To check the current replication status of the cluster, use the following API:
curl http://pd_ip:pd_port/pd/api/v1/replication_mode/status
{
"mode": "dr-auto-sync",
"dr-auto-sync": {
"label-key": "zone",
"state": "sync"
}
}
Status switch
The replication mode of a cluster can automatically and adaptively switch between three statuses:
- When the cluster is normal, the synchronous replication mode is enabled to maximize the data integrity of the disaster recovery data center.
- When the network connection between the two data centers fails or the DR data center breaks down, after a pre-set protective interval, the cluster enables the asynchronous replication mode to ensure the availability of the application.
- When the network reconnects or the DR data center recovers, the TiKV node joins the cluster again and gradually replicates the data. Finally, the cluster switches to the synchronous replication mode.
The details for the status switch are as follows:
Initialization: At the initialization stage, the cluster is in the synchronous replication mode. PD sends the status information to TiKV, and all TiKV nodes strictly follow the synchronous replication mode to work.
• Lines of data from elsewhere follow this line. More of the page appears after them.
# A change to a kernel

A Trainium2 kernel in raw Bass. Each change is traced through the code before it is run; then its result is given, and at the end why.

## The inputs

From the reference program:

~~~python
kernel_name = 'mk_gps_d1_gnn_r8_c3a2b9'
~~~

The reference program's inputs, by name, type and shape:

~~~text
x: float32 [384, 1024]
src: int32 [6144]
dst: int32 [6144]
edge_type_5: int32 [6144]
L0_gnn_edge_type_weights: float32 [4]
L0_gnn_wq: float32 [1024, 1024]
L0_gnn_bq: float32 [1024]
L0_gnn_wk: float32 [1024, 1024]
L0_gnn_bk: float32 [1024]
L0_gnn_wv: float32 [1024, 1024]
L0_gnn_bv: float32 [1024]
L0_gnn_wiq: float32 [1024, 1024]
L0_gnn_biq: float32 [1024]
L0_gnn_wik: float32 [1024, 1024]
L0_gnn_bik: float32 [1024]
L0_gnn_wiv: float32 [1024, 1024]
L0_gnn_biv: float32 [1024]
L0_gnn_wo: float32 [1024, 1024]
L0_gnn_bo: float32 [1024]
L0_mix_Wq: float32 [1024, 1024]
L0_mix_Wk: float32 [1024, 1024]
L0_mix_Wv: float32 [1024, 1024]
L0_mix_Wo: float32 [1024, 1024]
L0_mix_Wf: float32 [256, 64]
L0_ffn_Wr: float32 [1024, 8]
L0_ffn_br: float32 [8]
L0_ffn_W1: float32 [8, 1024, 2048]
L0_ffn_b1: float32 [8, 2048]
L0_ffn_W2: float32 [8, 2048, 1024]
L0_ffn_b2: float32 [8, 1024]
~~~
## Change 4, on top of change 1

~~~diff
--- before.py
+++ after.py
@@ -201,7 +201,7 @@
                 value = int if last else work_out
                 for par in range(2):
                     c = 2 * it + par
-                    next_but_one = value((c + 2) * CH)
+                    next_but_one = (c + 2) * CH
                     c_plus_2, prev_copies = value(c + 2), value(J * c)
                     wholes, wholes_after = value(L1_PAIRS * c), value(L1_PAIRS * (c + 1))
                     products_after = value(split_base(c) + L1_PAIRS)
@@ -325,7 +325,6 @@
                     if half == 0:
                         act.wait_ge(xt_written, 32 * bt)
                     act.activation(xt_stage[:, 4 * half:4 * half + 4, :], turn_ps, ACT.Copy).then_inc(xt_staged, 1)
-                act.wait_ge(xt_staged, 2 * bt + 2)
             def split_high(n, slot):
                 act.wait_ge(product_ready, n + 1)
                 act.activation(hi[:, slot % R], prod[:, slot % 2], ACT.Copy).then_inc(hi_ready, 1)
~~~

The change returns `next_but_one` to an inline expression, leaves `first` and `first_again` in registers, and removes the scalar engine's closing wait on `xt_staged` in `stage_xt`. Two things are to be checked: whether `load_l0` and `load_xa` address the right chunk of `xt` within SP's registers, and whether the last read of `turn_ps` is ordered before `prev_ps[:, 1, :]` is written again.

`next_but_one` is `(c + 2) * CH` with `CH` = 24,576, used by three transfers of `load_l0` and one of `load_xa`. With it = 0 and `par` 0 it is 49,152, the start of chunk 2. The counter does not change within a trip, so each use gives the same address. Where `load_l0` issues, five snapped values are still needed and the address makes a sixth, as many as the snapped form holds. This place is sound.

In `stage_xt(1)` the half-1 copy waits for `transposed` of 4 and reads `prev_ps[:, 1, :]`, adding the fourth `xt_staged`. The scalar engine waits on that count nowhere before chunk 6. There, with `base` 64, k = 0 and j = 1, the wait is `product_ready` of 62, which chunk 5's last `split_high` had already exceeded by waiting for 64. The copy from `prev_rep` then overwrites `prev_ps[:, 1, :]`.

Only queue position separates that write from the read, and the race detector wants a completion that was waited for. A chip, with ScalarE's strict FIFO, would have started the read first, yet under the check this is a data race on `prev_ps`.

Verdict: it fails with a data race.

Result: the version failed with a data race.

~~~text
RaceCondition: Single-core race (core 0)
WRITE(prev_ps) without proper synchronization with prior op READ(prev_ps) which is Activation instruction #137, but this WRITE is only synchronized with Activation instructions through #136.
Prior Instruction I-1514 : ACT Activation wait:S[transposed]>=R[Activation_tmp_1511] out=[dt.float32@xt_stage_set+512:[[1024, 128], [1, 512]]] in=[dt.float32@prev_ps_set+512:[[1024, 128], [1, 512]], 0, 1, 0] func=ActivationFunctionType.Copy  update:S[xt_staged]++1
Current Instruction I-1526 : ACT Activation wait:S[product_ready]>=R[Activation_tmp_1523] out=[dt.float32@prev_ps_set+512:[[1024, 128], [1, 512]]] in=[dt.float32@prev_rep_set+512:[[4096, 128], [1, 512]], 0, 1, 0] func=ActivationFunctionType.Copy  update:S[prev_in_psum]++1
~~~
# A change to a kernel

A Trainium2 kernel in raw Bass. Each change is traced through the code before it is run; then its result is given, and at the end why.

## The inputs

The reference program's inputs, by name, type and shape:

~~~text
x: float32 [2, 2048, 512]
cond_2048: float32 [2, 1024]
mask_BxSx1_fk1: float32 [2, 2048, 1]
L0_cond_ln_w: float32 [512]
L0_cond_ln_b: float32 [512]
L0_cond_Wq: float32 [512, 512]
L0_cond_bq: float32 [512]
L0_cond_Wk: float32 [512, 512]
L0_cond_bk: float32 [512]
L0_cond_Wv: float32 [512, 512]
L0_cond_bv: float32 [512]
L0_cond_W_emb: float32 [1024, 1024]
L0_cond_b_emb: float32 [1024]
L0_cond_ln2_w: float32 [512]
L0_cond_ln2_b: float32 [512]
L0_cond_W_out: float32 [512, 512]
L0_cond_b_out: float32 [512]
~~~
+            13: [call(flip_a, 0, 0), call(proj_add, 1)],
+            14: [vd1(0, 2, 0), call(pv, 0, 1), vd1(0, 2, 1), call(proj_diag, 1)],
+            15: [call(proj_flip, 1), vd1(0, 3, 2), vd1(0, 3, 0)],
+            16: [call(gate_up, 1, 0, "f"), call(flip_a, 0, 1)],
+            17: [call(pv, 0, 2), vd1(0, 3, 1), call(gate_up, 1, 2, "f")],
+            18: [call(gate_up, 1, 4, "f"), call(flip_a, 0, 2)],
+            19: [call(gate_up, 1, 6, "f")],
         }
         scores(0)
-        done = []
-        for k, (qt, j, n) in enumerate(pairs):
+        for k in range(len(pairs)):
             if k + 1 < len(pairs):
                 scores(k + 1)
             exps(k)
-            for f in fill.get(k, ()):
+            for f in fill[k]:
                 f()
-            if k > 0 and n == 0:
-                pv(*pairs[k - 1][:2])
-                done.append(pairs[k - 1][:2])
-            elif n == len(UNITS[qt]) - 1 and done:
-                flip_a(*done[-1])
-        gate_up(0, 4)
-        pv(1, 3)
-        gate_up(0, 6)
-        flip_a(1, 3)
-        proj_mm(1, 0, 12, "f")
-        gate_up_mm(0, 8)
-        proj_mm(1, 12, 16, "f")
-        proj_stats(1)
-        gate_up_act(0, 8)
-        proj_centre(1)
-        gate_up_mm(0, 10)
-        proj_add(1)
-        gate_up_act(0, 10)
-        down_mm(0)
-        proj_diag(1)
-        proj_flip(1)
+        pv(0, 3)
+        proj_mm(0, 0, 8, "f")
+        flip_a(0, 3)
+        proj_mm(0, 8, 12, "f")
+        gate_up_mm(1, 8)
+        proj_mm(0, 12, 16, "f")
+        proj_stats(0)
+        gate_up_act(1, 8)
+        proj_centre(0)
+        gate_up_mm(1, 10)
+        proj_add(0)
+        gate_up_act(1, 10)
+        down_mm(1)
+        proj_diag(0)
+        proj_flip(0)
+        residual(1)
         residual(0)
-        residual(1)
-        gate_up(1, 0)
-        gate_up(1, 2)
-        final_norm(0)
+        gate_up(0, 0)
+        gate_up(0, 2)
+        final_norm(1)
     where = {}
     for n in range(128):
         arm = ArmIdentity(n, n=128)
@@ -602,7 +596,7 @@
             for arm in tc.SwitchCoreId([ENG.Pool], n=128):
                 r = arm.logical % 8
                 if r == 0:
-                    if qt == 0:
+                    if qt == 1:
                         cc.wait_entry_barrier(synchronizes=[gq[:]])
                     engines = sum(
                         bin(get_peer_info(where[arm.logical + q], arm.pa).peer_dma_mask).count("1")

Switch from sync to async: PD regularly checks the heartbeat information of TiKV to judge whether the TiKV node fails or is disconnected. If the number of failed nodes exceeds the number of replicas of the primary data center (
primary-replicas) and the DR data center (dr-replicas), the synchronous replication mode can no longer serve the data replication and it is necessary to switch the status. When the failure or disconnect time exceeds the time set bywait-store-timeout, PD switches the status of the cluster to the async mode. Then PD sends the status of async to all TiKV nodes, and the replication mode for TiKV switches from two-center replication to the native Raft majority.Switch from async to sync: PD regularly checks the heartbeat information of TiKV to judge whether the TiKV node is reconnected. If the number of failed nodes is less than the number of replicas of the primary data center (
primary-replicas) and the DR data center (dr-replicas), the synchronous replication mode can be enabled again. PD first switches the status of the cluster to sync-recover and sends the status information to all TiKV nodes. All Regions of TiKV gradually switch to the two-data-center synchronous replication mode and then report the heartbeat information to PD. PD records the status of TiKV Regions and calculates the recovery progress. When all TiKV Regions finish the switching, PD switches the replication mode to sync.
Disaster recovery
This section introduces the disaster recovery solution of the two data centers in one city deployment.
When a disaster occurs to a cluster in the synchronous replication mode, you can perform data recovery with RPO = 0:
If the primary data center fails and most of the Voter replicas are lost, but complete data exists in the DR data center, the lost data can be recovered from the DR data center. At this time, manual intervention is required with professional tools. You can contact the TiDB team for a recovery solution.
If the DR center fails and a few Voter replicas are lost, the cluster automatically switches to the asynchronous replication mode.
When a disaster occurs to a cluster that is not in the synchronous replication mode and you cannot perform data recovery with RPO = 0:
- If most of the Voter replicas are lost, manual intervention is required with professional tools. You can contact the TiDB team for a recovery solution.